Menanggapi pertanyaan tentang penghapusan program tersebut, Jenkins mengatakan serupa dengan alat pelaporan keselamatan lainnya, seperti 911, kemungkinan ada sejumlah kecil orang yang menyalahgunakan Safe2Tell.
“Saya pikir ini adalah salah satu situasi yang sangat memprihatinkan jika ada laporan palsu, tetapi kita harus benar-benar mencermati program tersebut dan melihat persentase waktu di mana program tersebut berjalan dengan baik – dan tidak meniadakan program yang persentase penggunaan dan intervensinya sangat tinggi,” kata Jenkins.
Distrik tersebut mengatakan akan terus memantau laporan Safe2Tell dan memberikan lebih banyak pendidikan dan pelatihan tentang layanan tersebut kepada orang tua dan siswa.
Protokol dan alat Sekolah Englewood
Dalam suratnya kepada para orangtua tertanggal 19 September, Polzin menjelaskan bahwa saat menanggapi setiap potensi ancaman, distrik tersebut menggunakan alat dari I Love You Guys Basis, Protokol Respons Standar atau SRP, yang merupakan rencana berbasis tindakan yang digunakan banyak distrik di negara bagian tersebut.

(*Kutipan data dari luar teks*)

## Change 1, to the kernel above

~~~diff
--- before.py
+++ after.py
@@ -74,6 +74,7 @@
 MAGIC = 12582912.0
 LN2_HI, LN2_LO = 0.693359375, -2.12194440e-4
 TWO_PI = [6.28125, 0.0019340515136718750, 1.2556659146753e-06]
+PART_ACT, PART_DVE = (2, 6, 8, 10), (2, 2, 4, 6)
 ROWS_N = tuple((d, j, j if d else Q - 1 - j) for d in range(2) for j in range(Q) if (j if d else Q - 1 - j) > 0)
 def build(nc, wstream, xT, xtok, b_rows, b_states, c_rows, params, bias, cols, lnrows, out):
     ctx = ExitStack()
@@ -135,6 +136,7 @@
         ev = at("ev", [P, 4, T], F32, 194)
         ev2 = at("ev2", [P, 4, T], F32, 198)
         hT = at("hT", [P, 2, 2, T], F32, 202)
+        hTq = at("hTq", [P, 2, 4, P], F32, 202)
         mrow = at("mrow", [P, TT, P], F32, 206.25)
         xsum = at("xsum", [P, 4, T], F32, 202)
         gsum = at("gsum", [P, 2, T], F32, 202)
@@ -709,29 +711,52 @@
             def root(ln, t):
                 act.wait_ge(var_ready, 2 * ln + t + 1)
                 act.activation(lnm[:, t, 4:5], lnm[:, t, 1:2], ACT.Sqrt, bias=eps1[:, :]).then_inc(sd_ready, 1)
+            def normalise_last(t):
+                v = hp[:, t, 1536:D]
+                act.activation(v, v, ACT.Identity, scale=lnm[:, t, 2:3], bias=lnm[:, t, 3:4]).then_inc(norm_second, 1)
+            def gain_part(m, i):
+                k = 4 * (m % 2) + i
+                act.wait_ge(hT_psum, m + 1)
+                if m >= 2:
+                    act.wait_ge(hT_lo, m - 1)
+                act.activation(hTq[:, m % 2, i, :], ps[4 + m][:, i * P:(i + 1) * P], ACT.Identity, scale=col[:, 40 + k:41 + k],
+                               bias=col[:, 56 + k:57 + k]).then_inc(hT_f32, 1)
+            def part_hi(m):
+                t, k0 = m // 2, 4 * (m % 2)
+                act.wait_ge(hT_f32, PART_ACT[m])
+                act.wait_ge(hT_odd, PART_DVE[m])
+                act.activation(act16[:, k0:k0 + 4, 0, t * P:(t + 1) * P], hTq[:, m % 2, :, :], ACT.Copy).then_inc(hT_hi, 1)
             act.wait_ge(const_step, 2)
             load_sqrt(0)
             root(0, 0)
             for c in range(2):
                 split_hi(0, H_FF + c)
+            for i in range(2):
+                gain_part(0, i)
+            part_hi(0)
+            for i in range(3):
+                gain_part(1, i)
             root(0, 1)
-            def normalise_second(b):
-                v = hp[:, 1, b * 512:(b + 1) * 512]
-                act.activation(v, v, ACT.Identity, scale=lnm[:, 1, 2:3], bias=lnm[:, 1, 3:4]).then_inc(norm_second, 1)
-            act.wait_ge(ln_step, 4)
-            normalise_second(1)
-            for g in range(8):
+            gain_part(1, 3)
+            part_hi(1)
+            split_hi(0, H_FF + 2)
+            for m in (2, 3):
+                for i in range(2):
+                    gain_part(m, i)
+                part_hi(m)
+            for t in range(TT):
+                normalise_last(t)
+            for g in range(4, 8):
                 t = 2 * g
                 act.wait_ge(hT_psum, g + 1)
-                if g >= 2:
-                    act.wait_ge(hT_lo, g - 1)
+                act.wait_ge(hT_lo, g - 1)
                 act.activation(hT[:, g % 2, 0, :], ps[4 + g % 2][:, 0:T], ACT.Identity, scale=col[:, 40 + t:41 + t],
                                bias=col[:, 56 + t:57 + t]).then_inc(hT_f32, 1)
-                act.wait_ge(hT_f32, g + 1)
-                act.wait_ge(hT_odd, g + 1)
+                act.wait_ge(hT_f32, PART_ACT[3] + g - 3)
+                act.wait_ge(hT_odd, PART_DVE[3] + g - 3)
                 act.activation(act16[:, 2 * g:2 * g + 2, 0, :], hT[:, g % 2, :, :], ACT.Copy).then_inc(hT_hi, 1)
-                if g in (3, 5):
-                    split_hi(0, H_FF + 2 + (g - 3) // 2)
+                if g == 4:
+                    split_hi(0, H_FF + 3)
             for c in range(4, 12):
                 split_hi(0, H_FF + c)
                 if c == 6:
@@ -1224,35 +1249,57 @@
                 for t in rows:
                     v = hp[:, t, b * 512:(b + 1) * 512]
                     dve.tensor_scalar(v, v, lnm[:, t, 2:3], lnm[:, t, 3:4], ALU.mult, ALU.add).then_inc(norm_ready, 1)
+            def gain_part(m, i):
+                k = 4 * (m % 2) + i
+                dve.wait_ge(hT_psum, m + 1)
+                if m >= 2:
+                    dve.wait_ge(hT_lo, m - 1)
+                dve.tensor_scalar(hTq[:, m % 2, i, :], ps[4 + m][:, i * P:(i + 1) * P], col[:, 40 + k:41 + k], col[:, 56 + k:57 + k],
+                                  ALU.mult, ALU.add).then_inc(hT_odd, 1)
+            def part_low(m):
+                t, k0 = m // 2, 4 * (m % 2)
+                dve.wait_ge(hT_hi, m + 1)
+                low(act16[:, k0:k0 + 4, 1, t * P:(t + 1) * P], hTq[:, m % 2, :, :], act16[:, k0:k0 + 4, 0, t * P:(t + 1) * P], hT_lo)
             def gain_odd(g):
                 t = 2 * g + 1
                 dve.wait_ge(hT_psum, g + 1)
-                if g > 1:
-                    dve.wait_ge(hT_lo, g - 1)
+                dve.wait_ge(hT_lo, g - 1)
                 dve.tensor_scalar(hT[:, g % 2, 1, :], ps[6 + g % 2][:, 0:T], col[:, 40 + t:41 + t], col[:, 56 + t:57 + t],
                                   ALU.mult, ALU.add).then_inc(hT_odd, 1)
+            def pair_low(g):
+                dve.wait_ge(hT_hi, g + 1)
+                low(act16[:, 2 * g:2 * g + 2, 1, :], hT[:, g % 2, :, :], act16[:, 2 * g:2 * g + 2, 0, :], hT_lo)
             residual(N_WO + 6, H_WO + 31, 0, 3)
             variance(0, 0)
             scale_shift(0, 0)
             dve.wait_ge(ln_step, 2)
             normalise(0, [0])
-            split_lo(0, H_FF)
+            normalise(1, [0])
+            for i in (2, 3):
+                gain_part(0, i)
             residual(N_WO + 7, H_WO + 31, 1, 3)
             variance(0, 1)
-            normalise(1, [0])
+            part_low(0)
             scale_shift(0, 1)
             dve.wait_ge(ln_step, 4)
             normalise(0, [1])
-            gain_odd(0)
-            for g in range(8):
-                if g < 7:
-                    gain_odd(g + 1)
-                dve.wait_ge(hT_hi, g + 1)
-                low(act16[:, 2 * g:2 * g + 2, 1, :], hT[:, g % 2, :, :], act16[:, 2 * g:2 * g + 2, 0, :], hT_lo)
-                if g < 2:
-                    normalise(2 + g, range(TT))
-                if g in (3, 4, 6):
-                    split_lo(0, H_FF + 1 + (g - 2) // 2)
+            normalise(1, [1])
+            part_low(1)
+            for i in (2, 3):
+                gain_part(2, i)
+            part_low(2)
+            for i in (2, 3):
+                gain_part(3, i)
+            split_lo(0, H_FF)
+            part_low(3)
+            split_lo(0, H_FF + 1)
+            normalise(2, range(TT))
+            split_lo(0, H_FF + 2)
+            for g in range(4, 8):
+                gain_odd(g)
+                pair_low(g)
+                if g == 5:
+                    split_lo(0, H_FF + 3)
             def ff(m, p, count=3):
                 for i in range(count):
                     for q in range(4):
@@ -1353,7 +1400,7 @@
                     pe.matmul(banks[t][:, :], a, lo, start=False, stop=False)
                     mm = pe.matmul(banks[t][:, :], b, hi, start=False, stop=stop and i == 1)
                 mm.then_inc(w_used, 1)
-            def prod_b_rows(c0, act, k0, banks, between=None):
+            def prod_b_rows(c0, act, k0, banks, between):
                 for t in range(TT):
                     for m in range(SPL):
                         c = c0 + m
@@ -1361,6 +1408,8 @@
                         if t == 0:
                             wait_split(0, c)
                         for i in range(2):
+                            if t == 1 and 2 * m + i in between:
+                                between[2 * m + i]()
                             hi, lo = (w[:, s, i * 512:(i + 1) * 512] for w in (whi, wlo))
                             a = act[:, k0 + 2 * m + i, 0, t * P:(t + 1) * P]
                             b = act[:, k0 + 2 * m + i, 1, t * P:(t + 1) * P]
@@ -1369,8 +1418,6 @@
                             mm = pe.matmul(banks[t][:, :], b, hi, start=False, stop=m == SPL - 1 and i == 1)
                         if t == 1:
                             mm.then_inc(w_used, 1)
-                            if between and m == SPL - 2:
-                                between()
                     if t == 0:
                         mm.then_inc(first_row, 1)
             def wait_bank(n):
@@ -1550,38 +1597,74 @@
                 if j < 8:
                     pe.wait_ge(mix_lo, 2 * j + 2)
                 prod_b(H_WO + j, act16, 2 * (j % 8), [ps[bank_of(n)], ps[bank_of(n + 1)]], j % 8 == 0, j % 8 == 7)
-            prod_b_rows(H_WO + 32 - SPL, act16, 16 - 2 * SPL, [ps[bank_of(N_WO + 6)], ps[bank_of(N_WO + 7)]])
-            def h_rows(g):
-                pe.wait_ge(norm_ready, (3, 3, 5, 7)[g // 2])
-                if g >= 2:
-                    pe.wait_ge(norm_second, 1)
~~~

“Ada lima protokol khusus yang digunakan SRP: Tahan, Amankan, Kunci, Evakuasi, dan Berlindung,” kata Polzin dalam surat tersebut. “Semua staf telah dilatih dalam SRP. Poster SRP yang menjelaskan arti setiap perintah tertempel di dinding di semua ruang kelas dan ruang belajar.”
Selain itu, Polzin menjelaskan dalam surat tersebut bahwa untuk membantu siswa dan staf baik secara fisik maupun psikologis selama lockdown, distrik tersebut menggunakan program yang disebut RedBag.

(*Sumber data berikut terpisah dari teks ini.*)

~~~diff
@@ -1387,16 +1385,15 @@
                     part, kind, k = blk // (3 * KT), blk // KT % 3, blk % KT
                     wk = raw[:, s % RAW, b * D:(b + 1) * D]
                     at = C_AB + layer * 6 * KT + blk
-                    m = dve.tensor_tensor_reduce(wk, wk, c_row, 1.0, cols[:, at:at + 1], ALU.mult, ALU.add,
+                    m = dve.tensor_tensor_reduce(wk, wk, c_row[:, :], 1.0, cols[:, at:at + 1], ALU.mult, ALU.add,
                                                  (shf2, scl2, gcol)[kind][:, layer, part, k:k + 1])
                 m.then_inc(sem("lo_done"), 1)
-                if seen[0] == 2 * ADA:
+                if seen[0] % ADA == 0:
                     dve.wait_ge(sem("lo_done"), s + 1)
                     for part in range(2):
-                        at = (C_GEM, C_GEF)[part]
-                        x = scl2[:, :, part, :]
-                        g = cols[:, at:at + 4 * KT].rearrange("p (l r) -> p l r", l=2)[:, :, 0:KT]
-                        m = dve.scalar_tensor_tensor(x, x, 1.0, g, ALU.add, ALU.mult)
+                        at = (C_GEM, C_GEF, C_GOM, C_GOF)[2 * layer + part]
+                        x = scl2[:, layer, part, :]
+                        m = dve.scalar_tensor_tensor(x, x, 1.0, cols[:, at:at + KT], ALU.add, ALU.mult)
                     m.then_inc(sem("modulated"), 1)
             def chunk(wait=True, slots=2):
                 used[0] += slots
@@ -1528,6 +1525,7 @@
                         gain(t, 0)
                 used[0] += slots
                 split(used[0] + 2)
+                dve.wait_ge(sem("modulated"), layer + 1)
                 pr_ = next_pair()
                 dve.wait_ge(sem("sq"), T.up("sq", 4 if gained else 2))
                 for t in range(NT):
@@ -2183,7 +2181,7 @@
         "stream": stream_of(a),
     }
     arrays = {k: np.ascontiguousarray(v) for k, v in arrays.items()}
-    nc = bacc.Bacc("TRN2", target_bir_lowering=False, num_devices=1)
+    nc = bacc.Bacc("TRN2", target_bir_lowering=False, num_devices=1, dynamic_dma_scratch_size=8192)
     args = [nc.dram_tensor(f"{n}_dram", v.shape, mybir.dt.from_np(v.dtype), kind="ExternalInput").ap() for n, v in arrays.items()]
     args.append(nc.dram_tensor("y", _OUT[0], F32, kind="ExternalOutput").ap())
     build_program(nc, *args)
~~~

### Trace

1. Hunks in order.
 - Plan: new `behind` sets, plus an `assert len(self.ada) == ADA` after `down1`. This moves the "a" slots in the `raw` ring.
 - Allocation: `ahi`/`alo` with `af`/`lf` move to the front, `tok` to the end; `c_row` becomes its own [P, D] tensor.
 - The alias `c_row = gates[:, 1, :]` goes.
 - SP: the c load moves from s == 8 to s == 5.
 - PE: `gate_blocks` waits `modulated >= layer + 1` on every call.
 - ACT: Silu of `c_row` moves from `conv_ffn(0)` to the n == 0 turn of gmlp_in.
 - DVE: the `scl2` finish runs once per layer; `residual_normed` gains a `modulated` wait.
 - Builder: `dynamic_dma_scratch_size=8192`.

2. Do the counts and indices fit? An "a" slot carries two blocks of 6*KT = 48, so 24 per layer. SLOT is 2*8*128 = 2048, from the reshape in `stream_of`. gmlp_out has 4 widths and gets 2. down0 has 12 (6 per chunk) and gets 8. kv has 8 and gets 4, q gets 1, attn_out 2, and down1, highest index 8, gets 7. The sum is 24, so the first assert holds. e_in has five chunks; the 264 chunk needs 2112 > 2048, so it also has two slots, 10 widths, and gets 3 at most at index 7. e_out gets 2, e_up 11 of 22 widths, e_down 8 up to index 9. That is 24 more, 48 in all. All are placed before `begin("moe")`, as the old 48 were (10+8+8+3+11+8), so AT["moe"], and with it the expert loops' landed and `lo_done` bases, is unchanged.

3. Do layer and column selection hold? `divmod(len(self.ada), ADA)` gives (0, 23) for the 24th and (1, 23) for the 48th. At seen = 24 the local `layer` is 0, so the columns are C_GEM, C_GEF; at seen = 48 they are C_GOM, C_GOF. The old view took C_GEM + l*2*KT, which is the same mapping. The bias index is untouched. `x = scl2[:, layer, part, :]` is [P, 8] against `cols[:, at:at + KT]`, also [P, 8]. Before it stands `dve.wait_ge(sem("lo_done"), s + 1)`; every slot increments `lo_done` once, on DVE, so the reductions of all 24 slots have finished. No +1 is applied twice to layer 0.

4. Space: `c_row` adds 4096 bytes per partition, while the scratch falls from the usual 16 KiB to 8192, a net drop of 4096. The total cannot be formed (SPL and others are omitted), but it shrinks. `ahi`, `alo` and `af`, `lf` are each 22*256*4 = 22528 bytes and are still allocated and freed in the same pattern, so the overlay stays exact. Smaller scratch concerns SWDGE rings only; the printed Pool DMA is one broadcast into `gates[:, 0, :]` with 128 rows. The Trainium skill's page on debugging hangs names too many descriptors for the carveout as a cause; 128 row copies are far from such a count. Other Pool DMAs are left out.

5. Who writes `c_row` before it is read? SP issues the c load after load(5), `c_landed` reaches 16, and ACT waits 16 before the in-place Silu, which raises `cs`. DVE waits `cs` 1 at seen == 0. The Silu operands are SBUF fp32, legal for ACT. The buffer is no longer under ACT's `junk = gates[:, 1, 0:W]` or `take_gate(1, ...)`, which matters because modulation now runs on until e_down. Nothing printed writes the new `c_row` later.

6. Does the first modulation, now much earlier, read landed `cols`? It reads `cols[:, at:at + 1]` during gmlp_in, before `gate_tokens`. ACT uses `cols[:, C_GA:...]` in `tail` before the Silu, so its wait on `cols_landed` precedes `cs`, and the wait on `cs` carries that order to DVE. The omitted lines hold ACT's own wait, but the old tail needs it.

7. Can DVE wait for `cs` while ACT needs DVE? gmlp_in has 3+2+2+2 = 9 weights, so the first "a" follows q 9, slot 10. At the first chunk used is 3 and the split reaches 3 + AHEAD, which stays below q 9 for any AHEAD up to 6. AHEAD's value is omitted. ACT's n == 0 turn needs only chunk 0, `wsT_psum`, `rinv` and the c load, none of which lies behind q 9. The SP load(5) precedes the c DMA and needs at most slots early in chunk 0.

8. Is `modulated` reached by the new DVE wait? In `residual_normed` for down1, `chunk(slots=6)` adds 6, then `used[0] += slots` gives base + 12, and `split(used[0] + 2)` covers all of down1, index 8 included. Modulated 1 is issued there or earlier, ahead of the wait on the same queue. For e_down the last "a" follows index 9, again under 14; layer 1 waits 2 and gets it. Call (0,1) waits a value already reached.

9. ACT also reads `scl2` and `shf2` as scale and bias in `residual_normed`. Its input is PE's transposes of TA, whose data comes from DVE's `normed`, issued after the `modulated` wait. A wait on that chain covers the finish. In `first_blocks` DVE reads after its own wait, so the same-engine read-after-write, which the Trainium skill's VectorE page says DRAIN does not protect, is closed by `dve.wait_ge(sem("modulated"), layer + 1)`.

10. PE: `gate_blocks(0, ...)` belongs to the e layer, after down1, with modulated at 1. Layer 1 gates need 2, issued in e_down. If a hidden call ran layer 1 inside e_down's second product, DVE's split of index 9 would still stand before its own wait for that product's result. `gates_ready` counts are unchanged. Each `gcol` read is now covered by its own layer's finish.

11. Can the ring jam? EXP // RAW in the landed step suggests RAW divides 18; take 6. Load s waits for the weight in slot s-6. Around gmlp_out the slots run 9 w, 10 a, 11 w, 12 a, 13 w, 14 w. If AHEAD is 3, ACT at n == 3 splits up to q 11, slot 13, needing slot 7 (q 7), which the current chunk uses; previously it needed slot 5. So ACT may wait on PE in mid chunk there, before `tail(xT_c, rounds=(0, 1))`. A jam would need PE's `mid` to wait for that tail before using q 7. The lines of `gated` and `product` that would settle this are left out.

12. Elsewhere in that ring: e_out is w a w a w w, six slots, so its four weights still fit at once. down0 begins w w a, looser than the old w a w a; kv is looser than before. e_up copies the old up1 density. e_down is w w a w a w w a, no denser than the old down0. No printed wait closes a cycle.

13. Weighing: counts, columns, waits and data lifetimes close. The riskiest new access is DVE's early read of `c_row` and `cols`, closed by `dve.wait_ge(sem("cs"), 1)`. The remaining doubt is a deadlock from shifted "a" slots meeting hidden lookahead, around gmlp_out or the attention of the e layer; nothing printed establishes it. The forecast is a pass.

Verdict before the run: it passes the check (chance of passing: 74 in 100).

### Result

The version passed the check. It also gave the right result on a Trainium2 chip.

“Kami memiliki RedBag di setiap space aman di seluruh distrik kami, dan setiap tas berisi perlengkapan pertolongan pertama yang menyelamatkan nyawa, serta kode QR untuk mengakses alat komunikasi aman yang dapat memberikan informasi penting kepada staf dan siswa di dalam kelas selama keadaan darurat karantina wilayah,” kata Polzin pada 19 September. “Semua staf kami telah dilatih tentang cara menggunakan RedBag.”

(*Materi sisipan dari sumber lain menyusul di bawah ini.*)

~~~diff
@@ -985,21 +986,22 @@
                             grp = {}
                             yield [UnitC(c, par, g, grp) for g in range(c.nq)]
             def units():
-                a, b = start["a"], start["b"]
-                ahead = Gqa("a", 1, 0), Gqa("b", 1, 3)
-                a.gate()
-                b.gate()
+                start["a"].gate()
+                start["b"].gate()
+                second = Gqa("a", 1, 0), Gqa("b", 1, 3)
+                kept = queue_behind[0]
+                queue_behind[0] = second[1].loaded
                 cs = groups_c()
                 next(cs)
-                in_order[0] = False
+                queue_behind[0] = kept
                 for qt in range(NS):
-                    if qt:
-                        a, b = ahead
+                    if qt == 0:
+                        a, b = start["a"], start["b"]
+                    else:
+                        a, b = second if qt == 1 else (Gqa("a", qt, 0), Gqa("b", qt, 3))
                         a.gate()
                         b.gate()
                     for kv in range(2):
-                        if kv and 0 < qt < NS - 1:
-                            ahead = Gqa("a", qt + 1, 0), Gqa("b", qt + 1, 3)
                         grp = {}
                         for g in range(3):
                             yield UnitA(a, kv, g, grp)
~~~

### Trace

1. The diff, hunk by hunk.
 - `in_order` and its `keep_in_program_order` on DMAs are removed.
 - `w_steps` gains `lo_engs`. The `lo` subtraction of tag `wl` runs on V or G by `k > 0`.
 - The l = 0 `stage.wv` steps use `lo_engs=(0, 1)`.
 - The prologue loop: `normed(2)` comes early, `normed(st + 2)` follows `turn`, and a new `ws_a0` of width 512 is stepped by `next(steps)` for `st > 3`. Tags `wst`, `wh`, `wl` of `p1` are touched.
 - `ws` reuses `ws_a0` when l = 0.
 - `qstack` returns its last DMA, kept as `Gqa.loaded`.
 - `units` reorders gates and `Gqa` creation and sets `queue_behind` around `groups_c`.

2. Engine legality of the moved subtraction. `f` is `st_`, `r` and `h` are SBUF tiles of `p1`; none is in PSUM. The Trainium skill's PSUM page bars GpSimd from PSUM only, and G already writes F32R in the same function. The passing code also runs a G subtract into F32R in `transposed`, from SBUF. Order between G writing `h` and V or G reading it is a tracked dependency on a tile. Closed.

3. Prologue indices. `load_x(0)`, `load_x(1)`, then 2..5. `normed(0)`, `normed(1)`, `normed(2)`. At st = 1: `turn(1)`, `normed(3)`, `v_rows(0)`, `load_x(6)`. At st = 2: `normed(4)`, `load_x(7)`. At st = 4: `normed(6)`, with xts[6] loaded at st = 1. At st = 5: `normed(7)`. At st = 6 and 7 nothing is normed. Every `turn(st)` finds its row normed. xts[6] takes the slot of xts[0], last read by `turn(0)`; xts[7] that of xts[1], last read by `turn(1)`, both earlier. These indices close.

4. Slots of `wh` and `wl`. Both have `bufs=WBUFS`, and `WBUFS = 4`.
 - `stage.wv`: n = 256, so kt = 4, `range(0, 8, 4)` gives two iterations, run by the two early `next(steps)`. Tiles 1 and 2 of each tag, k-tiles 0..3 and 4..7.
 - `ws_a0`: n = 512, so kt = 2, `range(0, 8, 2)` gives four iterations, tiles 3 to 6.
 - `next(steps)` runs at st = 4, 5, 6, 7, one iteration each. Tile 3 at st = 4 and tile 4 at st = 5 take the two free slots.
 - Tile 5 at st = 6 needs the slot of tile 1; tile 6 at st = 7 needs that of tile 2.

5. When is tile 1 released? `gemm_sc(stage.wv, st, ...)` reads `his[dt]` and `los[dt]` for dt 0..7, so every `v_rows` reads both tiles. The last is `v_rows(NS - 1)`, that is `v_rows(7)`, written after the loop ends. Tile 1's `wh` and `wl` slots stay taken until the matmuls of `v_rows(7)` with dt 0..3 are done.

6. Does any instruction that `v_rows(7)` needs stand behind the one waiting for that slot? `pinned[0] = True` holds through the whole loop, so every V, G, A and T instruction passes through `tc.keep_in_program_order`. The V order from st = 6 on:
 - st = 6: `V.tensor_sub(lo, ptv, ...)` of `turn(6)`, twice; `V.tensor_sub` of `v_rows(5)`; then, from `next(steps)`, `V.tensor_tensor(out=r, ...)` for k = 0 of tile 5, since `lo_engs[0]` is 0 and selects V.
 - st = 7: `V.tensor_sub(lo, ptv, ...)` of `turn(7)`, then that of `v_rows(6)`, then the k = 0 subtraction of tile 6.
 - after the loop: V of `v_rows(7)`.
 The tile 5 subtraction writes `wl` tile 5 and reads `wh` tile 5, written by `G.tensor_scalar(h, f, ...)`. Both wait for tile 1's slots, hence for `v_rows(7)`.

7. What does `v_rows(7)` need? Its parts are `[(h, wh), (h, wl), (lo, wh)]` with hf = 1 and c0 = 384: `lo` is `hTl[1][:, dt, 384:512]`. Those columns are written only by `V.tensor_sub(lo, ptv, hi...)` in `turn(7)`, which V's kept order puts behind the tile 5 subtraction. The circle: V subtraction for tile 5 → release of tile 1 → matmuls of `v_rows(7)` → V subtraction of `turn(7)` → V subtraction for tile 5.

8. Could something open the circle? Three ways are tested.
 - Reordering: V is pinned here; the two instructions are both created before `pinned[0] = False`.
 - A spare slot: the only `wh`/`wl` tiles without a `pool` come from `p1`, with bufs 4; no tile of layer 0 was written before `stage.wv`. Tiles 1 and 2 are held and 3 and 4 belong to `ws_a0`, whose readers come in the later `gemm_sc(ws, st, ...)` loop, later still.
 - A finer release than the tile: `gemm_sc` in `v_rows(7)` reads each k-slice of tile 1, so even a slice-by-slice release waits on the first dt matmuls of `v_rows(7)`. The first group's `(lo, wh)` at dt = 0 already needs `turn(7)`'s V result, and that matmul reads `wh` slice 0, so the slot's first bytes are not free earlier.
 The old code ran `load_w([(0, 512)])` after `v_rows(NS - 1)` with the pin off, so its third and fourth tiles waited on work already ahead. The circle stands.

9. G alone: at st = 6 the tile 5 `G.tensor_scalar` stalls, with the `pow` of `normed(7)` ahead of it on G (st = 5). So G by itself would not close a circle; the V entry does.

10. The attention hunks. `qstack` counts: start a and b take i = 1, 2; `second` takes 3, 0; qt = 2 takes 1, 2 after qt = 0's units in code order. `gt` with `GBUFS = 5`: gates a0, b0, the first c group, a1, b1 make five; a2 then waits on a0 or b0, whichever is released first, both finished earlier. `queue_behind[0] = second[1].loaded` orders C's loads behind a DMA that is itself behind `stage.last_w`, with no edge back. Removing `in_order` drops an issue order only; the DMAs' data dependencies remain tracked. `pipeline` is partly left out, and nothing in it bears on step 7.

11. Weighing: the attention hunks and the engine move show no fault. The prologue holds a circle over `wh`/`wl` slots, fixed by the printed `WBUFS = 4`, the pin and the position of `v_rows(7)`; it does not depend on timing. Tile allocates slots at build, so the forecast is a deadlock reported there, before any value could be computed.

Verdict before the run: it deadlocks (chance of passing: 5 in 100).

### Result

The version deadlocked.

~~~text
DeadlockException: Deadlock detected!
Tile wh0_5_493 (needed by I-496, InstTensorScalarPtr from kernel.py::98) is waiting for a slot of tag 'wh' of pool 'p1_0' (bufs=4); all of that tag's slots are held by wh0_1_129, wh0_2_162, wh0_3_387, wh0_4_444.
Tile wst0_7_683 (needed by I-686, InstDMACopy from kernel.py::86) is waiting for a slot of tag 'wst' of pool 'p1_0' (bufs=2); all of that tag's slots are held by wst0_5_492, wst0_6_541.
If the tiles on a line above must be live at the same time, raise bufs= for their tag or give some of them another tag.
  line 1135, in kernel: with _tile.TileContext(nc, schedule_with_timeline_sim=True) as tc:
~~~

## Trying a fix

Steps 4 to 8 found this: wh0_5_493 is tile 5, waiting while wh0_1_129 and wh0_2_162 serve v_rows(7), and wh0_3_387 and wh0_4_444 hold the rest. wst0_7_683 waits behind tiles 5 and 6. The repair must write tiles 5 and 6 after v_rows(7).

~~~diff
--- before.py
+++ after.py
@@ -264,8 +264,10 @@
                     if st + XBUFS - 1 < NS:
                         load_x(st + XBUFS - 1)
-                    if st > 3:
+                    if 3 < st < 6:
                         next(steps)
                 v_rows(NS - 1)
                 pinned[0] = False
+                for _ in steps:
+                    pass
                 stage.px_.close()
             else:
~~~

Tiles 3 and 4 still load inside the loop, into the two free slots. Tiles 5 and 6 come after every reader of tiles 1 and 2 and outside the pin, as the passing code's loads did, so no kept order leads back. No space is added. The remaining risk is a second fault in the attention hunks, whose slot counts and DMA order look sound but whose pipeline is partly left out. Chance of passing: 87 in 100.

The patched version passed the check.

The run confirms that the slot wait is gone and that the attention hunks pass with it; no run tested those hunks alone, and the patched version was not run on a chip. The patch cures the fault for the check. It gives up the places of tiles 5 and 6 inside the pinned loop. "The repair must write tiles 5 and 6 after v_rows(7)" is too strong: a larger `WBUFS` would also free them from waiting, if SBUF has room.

Selain itu, Polzin menjelaskan dalam surat tertanggal 19 September bahwa untuk berkomunikasi dengan orang tua, distrik menggunakan ParentSquare, alat komunikasi di seluruh distrik yang digunakan untuk memberi tahu orang tua tentang kegiatan distrik.
“Selain berfungsi sebagai alat komunikasi umum, ParentSquare juga berfungsi sebagai alat komunikasi darurat yang kuat,” kata Polzin. “Ketika pesan mendesak perlu disampaikan ke masyarakat, kami menggunakan ParentSquare. Kami menganjurkan keluarga untuk mengunduh aplikasi ParentSquare ke perangkat seluler.”
Langkah selanjutnya
Ke depannya, Polzin berharap “ancaman yang tidak berdasar dan menipu ini berhenti.”
“Harapan saya bagi para siswa dan keluarga kami adalah untuk terus menyediakan lingkungan belajar yang sangat aman dan sehat bagi para siswa,” kata Polzin.
Selain itu, pejabat distrik mengatakan mereka akan menyediakan komunikasi yang lebih baik terkait latihan, menawarkan pelatihan yang lebih baik bagi siswa dan staf dalam protokol seperti RedBag, menyediakan pendidikan yang lebih baik tentang penggunaan Safe2Tell kepada orang tua dan siswa, dan menyediakan komunikasi yang lebih baik kepada masyarakat dalam situasi darurat.